Lines that contain the string "PSUM" are the ones to list; copy all of them from the records.

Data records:
<<<<

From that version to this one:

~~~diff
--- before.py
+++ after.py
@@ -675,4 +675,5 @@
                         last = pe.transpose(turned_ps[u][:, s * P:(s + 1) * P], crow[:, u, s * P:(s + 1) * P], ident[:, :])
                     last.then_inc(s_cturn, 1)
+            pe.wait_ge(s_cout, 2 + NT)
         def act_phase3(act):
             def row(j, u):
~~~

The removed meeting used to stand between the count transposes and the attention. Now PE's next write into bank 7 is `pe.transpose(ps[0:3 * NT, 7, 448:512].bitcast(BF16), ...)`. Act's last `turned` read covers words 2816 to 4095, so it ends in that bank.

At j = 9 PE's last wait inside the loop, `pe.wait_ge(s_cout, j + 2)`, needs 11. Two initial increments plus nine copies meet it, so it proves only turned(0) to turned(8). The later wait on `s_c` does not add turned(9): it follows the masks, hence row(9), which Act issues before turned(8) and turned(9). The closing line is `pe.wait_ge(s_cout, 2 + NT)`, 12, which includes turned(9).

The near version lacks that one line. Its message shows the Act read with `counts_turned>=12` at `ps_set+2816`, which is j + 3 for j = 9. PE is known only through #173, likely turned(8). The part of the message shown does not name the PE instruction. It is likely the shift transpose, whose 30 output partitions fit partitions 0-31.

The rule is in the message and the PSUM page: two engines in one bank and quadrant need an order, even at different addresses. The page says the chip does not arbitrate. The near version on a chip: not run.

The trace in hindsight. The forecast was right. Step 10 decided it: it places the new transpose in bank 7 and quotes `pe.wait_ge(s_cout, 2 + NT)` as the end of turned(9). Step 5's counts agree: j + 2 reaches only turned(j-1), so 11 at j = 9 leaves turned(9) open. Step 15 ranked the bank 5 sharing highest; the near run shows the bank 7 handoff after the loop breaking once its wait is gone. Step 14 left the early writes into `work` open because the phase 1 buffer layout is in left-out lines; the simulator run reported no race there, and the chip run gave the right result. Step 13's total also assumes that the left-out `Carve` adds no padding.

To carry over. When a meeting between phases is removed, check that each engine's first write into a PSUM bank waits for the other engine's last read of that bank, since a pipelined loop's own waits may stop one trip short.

>>>>

Response below —
The rule is in the message and the PSUM page: two engines in one bank and quadrant need an order, even at different addresses. The page says the chip does not arbitrate. The near version on a chip: not run.
To carry over. When a meeting between phases is removed, check that each engine's first write into a PSUM bank waits for the other engine's last read of that bank, since a pipelined loop's own waits may stop one trip short.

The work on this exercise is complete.